Il serait difficile de ne pas faire attention parce que c’est aujourd’hui une forme de sensibilité de l’opinion publique qui, d’ailleurs, est partagée par les personnels des musées, qui ne vivent pas dans des bulles – ils travaillent, votent, paient des impôts, ils ont un point de vue. Par le passé, plusieurs membres de la famille Sackler, qui faisaient partie de notre Comité international, nous ont soutenus. Ils s’en sont retirés à la suite des polémiques récentes. J’aime beaucoup la réponse que Richard Armstrong, le directeur du Guggenheim, a apportée sur cette affaire il y a un an, lors d’une conférence à Abou Dhabi sur les enjeux de la culture et des musées : avec sagesse, il a rappelé que les visiteurs succombant aux charmes délicats de la Frick Collection, à New York, ne la mettent jamais en rapport avec la vie du fondateur éponyme, un de ces robber barons américains qui n’a hésité devant rien pour accroître sa fortune et dont l’attitude, lors de la grève de Homestead en 1892, est de bien sanglante mémoire. Évidemment, il est fondamental d’être attentif quant aux mécènes auxquels on s’adresse, et de veiller à ce que l’on renvoie à l’opinion publique. Nous avons tellement besoin de mécènes que nous créons avec eux des liens très forts et, de facto, il est nécessaire que nous soyons à l’aise. L’affaire Sackler a été un élément révélateur qui a fait prendre conscience de cette question dans beaucoup d’institutions. Il va de soi que la déontologie est un principe cardinal : il est essentiel d’avoir des interlocuteurs qui portent les valeurs propres aux musées. Le monde de la mode s’interroge aujourd’hui à propos du développement durable, quand une partie de l’opinion l’accuse d’être un pollueur majeur. Qu’en dira-t-on dans vingt ans, dans un siècle ? Je suis toujours méfiant des procès médiatiques de ce type. Les musées sont les derniers foyers d’humanisme. Ils doivent intégrer pleinement ces problématiques, avec force et sans naïveté.
Vous êtes aussi le commissaire de l’exposition « Dix mille ans de luxe », actuellement présentée au Louvre Abu Dhabi.
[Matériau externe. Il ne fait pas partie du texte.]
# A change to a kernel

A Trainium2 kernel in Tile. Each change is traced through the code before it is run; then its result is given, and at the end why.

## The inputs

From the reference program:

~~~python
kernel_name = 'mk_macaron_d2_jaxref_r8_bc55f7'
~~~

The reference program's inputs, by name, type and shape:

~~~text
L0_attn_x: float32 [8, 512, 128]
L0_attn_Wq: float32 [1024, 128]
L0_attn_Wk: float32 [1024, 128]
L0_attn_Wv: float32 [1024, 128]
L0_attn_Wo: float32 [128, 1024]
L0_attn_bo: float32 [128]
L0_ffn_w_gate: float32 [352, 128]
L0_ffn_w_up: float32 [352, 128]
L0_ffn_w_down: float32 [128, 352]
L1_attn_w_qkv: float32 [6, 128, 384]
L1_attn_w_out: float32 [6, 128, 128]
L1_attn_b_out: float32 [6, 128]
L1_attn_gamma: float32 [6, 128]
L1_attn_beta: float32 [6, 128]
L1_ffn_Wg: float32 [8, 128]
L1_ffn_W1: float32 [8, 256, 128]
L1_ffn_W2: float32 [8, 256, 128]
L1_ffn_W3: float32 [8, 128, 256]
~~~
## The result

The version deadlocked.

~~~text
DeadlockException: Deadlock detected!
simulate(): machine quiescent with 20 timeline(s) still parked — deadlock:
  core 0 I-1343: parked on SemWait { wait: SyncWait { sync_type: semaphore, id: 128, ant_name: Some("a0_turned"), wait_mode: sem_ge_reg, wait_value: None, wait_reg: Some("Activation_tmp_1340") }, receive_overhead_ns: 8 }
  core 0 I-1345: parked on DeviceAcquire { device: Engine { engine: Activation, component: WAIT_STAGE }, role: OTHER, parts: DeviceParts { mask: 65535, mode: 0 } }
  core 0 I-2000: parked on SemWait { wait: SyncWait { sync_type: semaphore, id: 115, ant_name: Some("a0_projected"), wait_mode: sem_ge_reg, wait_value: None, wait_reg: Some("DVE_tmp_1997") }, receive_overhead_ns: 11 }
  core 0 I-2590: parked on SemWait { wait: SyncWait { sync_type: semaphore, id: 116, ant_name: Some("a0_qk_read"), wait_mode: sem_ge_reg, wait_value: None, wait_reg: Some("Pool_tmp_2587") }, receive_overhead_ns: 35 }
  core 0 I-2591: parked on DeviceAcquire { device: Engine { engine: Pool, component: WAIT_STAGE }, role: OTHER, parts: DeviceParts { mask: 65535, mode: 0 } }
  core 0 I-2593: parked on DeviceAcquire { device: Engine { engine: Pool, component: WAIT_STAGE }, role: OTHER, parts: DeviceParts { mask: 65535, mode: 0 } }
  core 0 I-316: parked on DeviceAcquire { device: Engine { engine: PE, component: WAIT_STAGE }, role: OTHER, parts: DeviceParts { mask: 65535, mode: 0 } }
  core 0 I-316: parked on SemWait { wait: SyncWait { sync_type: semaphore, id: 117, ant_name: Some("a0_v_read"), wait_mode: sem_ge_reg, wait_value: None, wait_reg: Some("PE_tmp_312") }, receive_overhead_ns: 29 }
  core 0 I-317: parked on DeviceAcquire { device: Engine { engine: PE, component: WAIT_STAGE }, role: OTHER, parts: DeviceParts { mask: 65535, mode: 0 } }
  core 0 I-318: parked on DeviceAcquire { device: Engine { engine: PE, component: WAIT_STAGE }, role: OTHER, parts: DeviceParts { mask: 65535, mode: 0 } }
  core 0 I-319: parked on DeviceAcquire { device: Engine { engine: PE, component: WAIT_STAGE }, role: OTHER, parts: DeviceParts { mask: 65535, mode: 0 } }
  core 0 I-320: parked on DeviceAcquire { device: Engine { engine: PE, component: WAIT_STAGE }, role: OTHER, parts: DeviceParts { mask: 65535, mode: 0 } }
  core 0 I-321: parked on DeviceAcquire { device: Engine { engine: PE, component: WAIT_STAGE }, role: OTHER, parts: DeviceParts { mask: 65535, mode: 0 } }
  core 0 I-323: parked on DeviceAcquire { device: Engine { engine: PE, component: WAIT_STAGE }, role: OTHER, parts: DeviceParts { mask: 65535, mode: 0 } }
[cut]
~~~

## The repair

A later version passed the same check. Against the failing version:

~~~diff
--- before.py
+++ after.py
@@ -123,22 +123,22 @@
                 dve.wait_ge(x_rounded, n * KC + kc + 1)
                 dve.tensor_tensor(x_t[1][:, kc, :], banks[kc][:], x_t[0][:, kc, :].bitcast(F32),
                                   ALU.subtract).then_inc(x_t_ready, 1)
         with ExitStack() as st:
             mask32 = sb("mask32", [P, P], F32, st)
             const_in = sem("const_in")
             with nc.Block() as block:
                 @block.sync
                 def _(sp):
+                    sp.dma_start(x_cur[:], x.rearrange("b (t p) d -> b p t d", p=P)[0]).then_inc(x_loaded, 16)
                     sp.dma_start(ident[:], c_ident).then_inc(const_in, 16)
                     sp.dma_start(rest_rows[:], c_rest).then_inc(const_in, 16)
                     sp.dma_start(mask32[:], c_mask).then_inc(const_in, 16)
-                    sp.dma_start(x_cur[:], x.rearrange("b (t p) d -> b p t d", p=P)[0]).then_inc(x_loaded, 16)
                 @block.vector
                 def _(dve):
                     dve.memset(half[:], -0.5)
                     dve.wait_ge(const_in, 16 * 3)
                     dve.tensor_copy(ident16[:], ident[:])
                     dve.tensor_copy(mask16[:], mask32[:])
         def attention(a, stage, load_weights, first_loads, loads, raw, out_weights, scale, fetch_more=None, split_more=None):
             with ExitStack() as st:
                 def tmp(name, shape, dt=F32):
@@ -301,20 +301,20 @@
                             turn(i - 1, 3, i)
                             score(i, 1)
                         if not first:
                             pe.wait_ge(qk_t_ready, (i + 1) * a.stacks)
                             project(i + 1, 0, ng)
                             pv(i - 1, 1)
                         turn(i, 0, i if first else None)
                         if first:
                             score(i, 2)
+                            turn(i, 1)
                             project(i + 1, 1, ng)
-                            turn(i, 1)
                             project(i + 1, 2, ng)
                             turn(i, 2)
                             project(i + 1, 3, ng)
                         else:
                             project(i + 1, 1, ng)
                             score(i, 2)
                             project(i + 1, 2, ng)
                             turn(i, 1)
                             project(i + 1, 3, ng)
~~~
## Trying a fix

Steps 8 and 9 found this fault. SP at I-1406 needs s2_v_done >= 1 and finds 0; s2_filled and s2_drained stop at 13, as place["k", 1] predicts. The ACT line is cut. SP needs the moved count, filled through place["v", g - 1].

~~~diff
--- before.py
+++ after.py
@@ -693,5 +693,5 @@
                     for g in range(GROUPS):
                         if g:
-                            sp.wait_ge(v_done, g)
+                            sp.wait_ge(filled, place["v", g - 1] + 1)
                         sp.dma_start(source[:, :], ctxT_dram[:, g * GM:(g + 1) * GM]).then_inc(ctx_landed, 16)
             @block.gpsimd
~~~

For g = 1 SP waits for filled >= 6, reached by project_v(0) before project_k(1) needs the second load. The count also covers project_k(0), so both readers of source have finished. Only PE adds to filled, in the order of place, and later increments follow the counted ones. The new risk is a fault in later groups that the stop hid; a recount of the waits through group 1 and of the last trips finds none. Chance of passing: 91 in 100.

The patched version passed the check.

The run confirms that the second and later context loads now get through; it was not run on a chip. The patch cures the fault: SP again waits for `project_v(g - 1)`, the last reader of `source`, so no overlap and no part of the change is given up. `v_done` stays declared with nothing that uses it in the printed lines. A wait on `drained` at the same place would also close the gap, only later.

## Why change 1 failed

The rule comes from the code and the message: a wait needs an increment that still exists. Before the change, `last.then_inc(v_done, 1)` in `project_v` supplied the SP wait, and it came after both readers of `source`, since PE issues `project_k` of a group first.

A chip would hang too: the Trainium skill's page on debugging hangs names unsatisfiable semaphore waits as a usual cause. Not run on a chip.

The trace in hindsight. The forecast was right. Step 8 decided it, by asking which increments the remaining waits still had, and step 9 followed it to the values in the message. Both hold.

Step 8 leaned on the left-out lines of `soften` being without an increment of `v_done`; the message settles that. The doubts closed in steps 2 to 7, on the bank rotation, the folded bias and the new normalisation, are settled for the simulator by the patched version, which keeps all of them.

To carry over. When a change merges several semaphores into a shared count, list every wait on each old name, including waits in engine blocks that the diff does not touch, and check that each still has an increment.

Ces projets extérieurs sont-ils importants pour le MAD ?
Le musée des Arts décoratifs est un partenaire du Louvre Abu Dhabi. Nous prêtons des œuvres remarquables aux galeries permanentes de ce musée, et avons des liens solides avec les autres musées partenaires, le Louvre en tête. À titre personnel, je me sens aussi très attaché à ce projet. Le Louvre Abu Dhabi est sans doute l’une des grandes réussites muséales de ce début du XXIe siècle, avec un vrai propos. C’est un lieu culturel passionnant, qui reflète de nombreuses questions du monde contemporain. La dimension historique et universelle du luxe fait écho à l’identité même du Louvre Abu Dhabi. Nous sommes à un moment où les maisons de luxe semblent avoir beaucoup de choses à nous dire sur ce qu’est l’art, la culture, sur ce que sont les musées. Et je ne trouve pas inintéressant et illégitime que les musées aient des choses à dire sur ce qu’est le luxe. Cette exposition permet de montrer que certains objets de luxe ont toute leur place dans un musée, d’autres non. Elle se tiendra au musée des Arts décoratifs au printemps prochain sur un mode un peu différent, selon un propos resserré autour d’une centaine d’œuvres qui toutes contribuent à écrire l’histoire millénaire du luxe. Au Louvre Abu Dhabi, cette exposition montre au public ce que nous sommes et l’ampleur quasi universelle de nos collections, qui comptent d’extraordinaires objets d’art asiatique (japonais et chinois). Elle rappelle que le musée des Arts décoratifs est une fabuleuse ambassade pour la créativité et l’histoire du luxe français.